Gouverner n'a jamais été autre chose que repousser par mille
subterfuges le moment où la foule vous pendra, et tout acte de gouvernement
rien qu'une façon de ne pas perdre le contrôle de la population.
Le territoire actuel est le produit de plusieurs siècles
d'opérations de police. On a refoulé le peuple hors de ses campagnes, puis hors
de ses rues, puis hors de ses quartiers et finalement hors de ses halls
d'immeuble, dans l'espoir dément de contenir toute vie entre les quatre murs
suintants du privé.
L'injonction, partout, à « être quelqu'un » entretient
l'état pathologique qui rend cette société nécessaire.

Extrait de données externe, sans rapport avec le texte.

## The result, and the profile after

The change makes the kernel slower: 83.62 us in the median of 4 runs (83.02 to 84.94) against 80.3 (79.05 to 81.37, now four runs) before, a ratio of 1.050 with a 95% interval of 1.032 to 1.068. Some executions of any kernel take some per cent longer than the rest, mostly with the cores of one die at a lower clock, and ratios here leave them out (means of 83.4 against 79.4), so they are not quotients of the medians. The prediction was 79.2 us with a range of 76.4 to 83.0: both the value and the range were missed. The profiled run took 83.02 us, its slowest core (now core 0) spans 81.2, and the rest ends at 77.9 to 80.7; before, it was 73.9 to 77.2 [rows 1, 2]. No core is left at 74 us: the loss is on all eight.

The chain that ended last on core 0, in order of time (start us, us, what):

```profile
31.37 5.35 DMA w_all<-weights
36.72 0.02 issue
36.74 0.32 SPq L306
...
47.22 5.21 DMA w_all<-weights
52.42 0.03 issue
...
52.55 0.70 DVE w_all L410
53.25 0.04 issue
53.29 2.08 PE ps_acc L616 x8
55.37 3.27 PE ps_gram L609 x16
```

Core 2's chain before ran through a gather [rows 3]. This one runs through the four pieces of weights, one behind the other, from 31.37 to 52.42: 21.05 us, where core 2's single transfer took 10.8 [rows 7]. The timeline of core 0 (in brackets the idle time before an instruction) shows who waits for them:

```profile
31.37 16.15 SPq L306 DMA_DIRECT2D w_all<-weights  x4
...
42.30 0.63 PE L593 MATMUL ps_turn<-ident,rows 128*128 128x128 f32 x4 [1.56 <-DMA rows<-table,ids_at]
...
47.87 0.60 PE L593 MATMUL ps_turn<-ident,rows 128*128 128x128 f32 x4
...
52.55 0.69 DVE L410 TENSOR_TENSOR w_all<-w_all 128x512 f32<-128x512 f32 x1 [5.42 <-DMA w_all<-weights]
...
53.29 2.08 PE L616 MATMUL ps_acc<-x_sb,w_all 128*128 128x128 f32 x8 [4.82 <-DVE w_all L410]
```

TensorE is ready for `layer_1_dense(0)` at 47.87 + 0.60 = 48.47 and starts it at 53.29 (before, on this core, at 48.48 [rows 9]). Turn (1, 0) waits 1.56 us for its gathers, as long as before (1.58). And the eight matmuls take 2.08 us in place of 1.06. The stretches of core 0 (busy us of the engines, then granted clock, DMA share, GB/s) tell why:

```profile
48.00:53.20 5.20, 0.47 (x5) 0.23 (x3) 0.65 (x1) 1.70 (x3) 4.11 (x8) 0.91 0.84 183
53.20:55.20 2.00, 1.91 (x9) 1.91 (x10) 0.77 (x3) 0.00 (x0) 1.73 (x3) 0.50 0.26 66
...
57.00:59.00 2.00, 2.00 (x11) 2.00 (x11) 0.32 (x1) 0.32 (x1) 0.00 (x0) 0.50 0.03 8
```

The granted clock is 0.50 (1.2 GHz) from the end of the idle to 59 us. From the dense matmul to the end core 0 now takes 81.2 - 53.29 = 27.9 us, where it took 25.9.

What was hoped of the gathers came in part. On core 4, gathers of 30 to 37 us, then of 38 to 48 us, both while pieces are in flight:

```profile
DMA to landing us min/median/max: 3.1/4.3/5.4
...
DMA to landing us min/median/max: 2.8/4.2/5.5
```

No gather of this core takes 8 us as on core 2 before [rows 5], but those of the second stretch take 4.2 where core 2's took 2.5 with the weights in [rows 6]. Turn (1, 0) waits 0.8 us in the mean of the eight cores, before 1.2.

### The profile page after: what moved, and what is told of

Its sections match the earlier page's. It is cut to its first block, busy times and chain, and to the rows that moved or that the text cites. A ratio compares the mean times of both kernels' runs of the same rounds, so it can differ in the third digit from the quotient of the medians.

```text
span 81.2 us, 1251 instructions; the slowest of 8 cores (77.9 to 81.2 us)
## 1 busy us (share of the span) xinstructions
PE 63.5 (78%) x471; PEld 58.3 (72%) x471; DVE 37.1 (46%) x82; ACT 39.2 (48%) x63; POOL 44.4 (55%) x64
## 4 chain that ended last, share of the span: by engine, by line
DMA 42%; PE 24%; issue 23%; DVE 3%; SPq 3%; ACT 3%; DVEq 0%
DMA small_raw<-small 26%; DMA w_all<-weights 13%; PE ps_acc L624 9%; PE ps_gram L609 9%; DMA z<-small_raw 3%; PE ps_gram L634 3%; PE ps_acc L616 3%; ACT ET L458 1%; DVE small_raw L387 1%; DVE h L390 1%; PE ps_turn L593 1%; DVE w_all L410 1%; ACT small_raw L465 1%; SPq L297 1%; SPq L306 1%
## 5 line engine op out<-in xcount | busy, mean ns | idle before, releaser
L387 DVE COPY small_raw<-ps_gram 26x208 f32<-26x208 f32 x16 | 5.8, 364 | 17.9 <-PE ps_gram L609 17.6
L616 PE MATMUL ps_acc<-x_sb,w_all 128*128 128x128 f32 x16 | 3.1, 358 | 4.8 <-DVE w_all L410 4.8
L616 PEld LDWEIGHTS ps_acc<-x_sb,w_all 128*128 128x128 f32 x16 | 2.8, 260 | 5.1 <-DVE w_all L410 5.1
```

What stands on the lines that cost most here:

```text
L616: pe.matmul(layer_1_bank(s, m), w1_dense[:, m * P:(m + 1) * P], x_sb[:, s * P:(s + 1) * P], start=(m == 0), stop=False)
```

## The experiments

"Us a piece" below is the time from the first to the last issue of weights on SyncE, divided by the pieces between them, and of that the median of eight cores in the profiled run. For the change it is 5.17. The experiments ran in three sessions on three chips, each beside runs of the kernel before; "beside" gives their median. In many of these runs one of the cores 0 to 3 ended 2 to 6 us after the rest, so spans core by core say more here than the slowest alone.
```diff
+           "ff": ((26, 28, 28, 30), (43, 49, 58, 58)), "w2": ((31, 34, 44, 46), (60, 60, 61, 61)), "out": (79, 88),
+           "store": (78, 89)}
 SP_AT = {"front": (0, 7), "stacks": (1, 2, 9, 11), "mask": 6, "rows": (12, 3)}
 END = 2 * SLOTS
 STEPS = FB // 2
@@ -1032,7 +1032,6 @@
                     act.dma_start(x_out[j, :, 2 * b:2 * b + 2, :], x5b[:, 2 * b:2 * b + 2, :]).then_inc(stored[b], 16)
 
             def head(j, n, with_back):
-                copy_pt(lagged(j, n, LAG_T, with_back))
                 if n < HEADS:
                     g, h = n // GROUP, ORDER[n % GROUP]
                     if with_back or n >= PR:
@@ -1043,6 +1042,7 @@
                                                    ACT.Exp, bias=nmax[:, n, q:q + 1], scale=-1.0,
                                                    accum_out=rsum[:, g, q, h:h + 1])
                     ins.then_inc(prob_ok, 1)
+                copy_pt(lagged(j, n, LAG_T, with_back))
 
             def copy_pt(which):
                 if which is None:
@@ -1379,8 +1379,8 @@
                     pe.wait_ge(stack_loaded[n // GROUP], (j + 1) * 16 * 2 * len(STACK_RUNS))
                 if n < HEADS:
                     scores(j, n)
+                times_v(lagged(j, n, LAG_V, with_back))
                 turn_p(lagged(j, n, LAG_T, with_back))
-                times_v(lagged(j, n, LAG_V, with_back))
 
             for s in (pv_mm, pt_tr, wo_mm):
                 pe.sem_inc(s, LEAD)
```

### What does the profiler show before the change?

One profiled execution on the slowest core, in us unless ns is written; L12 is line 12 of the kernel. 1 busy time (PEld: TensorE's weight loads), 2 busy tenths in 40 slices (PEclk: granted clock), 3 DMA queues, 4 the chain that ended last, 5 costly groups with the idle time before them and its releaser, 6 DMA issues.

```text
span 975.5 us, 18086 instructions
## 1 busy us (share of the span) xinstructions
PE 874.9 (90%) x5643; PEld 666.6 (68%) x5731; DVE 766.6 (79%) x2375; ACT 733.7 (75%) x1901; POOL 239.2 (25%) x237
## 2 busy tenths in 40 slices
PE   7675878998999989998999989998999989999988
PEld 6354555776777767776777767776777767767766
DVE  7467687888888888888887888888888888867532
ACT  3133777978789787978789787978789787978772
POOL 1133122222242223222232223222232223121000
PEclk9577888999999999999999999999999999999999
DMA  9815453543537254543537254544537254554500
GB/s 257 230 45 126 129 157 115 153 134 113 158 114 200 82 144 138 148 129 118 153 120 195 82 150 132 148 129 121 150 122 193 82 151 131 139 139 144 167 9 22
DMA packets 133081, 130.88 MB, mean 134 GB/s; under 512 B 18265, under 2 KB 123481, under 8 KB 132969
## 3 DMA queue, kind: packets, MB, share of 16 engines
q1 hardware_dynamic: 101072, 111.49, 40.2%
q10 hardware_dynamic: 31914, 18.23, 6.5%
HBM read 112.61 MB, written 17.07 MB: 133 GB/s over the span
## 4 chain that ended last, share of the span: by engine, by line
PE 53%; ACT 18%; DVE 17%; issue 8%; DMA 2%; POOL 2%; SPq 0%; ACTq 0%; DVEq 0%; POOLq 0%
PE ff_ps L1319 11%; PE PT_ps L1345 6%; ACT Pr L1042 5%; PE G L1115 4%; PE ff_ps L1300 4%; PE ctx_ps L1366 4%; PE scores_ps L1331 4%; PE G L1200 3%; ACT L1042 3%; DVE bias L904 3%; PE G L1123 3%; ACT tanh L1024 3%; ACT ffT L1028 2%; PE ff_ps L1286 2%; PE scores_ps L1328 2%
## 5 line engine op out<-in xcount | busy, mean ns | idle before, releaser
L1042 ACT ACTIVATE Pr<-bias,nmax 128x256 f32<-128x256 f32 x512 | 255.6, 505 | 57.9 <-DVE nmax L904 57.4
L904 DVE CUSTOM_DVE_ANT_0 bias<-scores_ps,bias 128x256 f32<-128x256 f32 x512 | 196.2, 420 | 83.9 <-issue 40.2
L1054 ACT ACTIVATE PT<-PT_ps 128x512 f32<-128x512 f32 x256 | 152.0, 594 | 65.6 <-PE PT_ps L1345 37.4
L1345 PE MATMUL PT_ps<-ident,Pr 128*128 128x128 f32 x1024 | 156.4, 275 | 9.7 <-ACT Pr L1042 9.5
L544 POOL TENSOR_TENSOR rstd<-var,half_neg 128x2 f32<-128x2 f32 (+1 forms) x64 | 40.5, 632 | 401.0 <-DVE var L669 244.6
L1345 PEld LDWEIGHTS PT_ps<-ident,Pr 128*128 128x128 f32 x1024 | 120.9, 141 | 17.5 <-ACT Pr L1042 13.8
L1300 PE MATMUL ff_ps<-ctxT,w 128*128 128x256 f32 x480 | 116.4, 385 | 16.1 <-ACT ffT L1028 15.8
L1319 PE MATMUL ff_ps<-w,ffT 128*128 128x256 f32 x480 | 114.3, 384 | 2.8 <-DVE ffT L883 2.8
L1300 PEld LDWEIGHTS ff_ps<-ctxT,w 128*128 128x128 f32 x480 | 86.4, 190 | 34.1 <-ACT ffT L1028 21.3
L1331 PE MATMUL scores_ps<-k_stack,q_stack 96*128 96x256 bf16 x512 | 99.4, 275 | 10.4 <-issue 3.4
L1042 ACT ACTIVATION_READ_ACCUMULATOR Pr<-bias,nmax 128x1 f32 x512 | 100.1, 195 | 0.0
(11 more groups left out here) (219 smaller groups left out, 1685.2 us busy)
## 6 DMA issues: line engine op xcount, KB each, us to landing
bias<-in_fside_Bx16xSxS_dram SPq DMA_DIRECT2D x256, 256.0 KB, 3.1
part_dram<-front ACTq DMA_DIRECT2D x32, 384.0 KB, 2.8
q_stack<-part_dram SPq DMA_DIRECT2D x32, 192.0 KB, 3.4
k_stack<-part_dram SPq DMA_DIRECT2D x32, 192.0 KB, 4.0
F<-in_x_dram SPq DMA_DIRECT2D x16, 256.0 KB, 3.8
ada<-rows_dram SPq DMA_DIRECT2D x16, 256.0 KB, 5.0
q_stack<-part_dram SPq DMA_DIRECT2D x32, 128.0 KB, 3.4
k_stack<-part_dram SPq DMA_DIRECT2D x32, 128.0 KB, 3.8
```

L'injonction à être fort
produit la faiblesse par quoi elle se maintient, à tel point que tout semble
prendre un aspect thérapeutique, même travailler, même aimer.
Tous les « Ça va ? » qui s'échangent en une journée font
songer à autant de prise de température que s'administrent les uns aux autres
une société de patients. La sociabilité est maintenant faite de 1000 petites
niches, de 1000 petits refuges où on se tient chaud. Ou c'est toujours mieux
que le grand froid dehors.
Où tout est faux car tout n'est que prétexte à se
réchauffer.
Où rien ne peut advenir parce que l'on y est sourdement
occupé à grelotter ensemble. Cette société ne tiendra bientôt plus que par la
tension de tous les atomes sociaux vers une illusoire guérison. C'est une
centrale qui tire son turbinage d'une gigantesque retenue de larmes toujours au
bord de se déverser.
Devenir autonome, cela pourrait vouloir dire, aussi bien :
apprendre à se battre dans la rue, à s’accaparer des maisons vides, à ne pas
travailler, à s’aimer follement et à voler dans les magasins.